The wines of Gevrey-Chambertin are deeply colored. They have intense aromas of currants and other small red and black fruits, animal notes of musk and fur, and often a touch of licorice after some bottle aging. They are powerful, with balanced tannins, a soft mouthfeel and good acidity. These are generally robust wines.
While the Magnien family has been operating in Burgundy since the mid-1600s, Domaine Henri Magnien et Fils was established in 1987 by Henri for himself, his son François and his grandson Charles. After working side-by-side with his father, Charles took the reins in 2009 and is now considered to be in the vanguard of the young, energetic winemakers in the Gevrey-Chambertin and the Côte de Nuits.

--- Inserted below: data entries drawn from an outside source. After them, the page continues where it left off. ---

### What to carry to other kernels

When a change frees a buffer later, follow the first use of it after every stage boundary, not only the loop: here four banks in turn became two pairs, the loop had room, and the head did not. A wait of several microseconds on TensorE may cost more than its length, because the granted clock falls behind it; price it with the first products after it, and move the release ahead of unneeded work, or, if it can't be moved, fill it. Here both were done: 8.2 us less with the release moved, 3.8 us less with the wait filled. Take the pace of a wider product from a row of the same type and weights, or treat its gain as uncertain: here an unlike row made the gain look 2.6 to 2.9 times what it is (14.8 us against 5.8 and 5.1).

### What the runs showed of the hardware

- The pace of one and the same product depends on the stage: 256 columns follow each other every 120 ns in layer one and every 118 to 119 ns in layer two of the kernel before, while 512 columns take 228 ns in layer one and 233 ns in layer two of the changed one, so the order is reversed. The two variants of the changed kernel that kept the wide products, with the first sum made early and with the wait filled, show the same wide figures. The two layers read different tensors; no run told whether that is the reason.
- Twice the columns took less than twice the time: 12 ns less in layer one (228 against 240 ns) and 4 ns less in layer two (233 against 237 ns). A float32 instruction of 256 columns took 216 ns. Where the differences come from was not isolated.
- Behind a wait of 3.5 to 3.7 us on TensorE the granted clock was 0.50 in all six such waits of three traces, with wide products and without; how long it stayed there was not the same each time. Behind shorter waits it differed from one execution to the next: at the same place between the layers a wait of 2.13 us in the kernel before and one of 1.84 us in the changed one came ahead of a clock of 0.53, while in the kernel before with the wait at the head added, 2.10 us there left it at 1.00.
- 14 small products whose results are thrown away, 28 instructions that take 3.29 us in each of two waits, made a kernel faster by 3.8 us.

Domaine Henri Magnien is a small family-owned and run estate of a mere six hectares of vineyard holdings. What they lack in hectarage they make up for in undoubted Gevrey-Chambertin quality. The Magnien family’s inexorable march to organic viticulture has been going for years with around 80% already complete. Charles, considered to be one of Burgundy’s rising stars, employs Selection Massale, or Massal Selection, to plant his more recent vineyards with cutting selections made from 70 to 100-year-old vines. These clonal selections are known as Pinot Magnien (the family has been around for a while) and are widely considered to be the best in the appellation. They are much sought-after and used by the likes of Jérôme Galeyrand.
The Domaine also has many of the very best vineyards, including Lavaux Saint-Jacques, Les Cazetiers and Ruchottes-Chambertin.